Dana Reichmann, Ying Xu, Claudia M. Cremers, Marianne Ilbert, Roni Mittelman, Michael C. Fitzgerald, Ursula Jakob

Highlights

  • Stress-specific chaperone Hsp33 gains function upon intrinsic unfolding
  • Hsp33’s disordered regions are flexible binding sites for unfolding proteins
  • Refolding of Hsp33’s disordered regions confers substrate specificity
  • Dynamic order-to-disorder transitions in Hsp33 fuel substrate binding and release

Summary

The redox-regulated chaperone Hsp33 protects organisms against oxidative stress that leads to protein unfolding.

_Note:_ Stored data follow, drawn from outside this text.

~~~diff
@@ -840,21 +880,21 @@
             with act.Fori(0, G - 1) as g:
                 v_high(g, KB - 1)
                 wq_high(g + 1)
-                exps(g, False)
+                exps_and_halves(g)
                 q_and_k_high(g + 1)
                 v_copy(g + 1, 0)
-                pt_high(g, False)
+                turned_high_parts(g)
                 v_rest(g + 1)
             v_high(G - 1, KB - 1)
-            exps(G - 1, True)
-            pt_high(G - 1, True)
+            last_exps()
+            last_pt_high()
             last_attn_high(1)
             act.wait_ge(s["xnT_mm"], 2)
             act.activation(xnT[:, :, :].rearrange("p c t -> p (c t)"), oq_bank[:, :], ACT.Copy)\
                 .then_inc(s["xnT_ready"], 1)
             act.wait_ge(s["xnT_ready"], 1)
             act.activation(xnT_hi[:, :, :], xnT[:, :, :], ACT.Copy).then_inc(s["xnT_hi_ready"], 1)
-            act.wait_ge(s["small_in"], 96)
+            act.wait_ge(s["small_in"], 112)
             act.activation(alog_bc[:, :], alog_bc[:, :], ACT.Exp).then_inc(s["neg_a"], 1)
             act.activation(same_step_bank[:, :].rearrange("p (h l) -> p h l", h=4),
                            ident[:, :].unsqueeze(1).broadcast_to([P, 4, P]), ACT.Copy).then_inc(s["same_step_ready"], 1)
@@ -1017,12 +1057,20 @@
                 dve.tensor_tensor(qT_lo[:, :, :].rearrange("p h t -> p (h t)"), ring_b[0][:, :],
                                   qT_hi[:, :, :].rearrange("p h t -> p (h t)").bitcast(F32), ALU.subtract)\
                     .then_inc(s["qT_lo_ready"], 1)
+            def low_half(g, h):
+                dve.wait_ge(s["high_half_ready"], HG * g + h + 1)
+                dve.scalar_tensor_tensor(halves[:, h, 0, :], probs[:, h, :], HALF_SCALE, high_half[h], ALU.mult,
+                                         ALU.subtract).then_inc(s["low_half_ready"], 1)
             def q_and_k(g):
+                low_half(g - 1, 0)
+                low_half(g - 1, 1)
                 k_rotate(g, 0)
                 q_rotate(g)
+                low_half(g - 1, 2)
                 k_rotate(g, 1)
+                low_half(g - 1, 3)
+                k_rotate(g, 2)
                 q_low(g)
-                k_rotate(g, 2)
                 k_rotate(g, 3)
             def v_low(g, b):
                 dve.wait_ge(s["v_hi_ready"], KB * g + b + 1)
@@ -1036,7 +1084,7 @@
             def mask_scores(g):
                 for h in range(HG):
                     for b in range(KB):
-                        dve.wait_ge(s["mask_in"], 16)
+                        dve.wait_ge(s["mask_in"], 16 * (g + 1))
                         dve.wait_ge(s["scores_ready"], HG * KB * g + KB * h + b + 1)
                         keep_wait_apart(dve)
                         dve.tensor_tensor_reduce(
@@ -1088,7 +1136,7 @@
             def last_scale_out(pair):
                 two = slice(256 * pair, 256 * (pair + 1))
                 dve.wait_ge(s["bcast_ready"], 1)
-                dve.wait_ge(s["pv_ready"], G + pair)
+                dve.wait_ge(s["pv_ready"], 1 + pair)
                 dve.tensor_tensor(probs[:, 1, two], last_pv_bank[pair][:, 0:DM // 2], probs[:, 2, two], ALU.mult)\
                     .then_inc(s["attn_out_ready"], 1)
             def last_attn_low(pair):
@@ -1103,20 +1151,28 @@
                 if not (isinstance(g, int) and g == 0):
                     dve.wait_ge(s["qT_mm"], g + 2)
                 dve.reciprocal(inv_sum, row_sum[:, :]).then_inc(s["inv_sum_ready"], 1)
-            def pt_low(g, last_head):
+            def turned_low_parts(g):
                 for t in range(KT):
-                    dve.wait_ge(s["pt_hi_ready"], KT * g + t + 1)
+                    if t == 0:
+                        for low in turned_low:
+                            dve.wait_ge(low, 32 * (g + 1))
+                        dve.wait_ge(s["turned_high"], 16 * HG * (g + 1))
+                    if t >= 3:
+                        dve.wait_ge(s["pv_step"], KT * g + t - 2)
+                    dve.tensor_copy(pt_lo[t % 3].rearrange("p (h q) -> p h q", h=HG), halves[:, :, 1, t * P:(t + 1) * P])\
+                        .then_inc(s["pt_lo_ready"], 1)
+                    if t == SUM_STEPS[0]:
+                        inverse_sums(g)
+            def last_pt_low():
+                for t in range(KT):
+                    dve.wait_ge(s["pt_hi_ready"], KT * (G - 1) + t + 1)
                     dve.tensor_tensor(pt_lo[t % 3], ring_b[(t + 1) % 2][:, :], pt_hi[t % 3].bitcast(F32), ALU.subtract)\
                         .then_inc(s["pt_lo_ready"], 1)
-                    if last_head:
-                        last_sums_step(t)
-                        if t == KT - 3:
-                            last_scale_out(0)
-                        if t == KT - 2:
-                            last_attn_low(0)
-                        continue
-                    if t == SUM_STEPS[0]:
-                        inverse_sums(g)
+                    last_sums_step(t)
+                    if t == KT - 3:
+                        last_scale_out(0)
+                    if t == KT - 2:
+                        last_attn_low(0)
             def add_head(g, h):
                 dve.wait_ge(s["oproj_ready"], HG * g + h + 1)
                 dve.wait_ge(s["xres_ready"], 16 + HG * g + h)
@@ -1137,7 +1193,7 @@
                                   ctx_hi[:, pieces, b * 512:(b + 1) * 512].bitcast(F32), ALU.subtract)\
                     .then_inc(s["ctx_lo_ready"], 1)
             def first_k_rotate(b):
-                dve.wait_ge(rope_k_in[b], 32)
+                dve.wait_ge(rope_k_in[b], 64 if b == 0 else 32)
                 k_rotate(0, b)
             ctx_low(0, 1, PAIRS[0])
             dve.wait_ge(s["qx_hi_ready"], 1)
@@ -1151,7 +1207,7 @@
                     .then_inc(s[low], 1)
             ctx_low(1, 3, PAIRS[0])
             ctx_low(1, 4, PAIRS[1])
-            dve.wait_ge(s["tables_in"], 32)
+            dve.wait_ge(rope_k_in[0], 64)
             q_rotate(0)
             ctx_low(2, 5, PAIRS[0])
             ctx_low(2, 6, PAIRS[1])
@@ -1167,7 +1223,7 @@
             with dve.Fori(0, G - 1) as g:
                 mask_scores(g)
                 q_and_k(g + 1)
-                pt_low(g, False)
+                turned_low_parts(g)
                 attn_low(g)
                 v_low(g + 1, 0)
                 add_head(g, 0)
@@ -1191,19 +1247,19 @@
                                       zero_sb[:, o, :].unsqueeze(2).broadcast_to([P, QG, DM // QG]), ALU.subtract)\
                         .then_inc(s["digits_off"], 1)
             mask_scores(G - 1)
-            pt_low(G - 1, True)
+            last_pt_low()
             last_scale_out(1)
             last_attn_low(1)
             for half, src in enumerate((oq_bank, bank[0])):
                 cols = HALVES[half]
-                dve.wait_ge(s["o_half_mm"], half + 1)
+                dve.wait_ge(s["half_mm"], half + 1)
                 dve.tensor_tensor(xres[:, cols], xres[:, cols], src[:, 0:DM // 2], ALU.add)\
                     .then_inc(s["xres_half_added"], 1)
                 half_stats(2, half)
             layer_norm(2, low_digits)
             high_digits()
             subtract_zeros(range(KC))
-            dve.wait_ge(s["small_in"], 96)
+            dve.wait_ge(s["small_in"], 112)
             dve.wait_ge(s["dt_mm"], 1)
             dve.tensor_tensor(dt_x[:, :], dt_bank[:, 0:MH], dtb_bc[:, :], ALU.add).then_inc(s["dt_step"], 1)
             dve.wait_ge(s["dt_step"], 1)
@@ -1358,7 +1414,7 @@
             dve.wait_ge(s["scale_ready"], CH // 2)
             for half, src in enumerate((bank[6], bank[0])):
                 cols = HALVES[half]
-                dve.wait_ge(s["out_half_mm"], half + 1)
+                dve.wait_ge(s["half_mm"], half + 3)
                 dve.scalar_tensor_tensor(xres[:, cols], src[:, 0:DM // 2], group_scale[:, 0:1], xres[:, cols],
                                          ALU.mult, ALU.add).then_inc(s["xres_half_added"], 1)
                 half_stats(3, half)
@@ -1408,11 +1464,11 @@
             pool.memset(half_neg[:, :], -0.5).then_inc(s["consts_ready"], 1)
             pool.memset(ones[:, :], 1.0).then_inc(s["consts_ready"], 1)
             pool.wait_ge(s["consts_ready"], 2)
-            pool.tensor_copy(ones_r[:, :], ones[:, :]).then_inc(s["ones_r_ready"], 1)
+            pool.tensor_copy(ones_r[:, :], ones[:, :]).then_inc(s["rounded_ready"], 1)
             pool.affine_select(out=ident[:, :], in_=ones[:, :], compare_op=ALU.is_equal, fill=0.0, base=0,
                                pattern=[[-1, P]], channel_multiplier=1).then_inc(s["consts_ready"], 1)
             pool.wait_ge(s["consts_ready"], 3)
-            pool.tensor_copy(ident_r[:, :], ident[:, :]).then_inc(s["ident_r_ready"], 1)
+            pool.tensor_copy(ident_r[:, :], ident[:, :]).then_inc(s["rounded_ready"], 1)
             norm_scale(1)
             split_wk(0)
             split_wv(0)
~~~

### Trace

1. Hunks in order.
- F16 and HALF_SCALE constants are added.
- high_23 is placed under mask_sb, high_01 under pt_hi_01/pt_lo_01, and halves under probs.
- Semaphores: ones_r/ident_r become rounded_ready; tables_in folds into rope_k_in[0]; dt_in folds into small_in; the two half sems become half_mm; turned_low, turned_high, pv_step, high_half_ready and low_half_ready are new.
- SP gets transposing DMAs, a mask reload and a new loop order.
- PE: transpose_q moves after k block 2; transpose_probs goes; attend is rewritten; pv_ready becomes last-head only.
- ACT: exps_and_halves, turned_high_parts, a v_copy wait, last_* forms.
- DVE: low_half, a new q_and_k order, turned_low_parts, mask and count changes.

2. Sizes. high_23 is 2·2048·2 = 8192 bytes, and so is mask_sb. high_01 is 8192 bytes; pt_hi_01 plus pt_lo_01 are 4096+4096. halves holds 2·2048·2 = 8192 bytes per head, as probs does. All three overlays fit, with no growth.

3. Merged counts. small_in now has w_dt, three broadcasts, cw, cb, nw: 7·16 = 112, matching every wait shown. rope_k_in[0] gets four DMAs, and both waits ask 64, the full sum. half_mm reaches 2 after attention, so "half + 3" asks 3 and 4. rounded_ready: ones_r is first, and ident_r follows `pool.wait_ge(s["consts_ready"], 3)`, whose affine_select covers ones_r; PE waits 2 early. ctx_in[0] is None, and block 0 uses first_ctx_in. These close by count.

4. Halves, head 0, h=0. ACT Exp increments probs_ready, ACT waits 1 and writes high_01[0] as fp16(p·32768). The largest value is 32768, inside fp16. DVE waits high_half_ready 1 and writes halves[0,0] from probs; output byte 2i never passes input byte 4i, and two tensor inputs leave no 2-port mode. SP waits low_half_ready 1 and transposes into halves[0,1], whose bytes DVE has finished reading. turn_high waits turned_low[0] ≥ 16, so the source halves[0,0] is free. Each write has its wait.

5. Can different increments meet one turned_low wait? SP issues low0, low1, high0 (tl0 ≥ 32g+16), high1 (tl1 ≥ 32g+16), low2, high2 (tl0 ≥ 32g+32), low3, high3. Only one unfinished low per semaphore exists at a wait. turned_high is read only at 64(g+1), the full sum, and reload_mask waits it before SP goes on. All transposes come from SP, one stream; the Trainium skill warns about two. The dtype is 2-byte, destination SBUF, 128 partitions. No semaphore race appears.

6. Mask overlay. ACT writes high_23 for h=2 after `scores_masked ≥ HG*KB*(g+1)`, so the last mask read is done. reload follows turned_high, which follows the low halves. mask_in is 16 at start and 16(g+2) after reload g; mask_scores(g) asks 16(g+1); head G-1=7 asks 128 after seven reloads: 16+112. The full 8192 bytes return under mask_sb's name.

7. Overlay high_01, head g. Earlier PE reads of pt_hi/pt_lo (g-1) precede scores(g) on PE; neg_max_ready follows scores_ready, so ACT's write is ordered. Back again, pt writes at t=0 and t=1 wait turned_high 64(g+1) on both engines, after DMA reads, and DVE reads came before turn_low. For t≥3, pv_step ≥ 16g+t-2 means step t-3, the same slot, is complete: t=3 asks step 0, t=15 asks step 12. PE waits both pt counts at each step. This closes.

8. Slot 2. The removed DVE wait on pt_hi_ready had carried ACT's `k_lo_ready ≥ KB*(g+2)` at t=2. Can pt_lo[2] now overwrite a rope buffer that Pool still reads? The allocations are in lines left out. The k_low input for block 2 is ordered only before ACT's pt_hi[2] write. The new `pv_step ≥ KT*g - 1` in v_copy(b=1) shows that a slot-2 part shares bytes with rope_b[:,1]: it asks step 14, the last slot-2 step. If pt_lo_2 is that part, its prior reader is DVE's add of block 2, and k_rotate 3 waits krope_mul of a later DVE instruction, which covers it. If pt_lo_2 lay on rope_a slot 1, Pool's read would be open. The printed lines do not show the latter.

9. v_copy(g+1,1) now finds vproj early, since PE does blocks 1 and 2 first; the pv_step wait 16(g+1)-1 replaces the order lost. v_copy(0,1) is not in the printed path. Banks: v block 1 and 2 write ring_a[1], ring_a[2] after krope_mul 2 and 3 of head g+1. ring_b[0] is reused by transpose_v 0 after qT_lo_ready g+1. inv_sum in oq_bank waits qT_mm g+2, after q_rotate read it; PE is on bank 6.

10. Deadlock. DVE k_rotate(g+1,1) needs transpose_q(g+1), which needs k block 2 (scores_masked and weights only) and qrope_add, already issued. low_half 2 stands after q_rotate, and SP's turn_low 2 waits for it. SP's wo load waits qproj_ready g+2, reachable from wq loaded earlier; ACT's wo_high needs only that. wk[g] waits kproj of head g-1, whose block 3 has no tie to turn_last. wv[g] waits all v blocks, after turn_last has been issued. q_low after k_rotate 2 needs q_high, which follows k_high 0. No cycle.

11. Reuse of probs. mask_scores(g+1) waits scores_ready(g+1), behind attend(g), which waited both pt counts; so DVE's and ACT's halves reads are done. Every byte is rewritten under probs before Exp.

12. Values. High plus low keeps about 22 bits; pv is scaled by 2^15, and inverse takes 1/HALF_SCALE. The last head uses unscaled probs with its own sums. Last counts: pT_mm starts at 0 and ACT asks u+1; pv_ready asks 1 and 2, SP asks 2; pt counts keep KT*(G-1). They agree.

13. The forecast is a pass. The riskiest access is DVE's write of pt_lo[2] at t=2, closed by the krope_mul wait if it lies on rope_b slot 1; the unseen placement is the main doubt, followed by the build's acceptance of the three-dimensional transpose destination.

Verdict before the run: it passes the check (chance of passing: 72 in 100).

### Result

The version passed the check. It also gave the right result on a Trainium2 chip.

Activation of Hsp33 is triggered by the oxidative unfolding of its own redox-sensor domain, making Hsp33 a member of a recently discovered class of chaperones that require partial unfolding for full chaperone activity. Here we address the long-standing question of how chaperones recognize client proteins. We show that Hsp33 uses its own intrinsically disordered regions to discriminate between unfolded and partially structured folding intermediates. Binding to secondary structure elements in client proteins stabilizes Hsp33’s intrinsically disordered regions, and this stabilization appears to mediate Hsp33’s high affinity for structured folding intermediates. Return to nonstress conditions reduces Hsp33’s disulfide bonds, which then significantly destabilizes the bound client proteins and in doing so converts them into less-structured, folding-competent client proteins of ATP-dependent foldases. We propose a model in which energy-independent chaperones use internal order-to-disorder transitions to control substrate binding and release.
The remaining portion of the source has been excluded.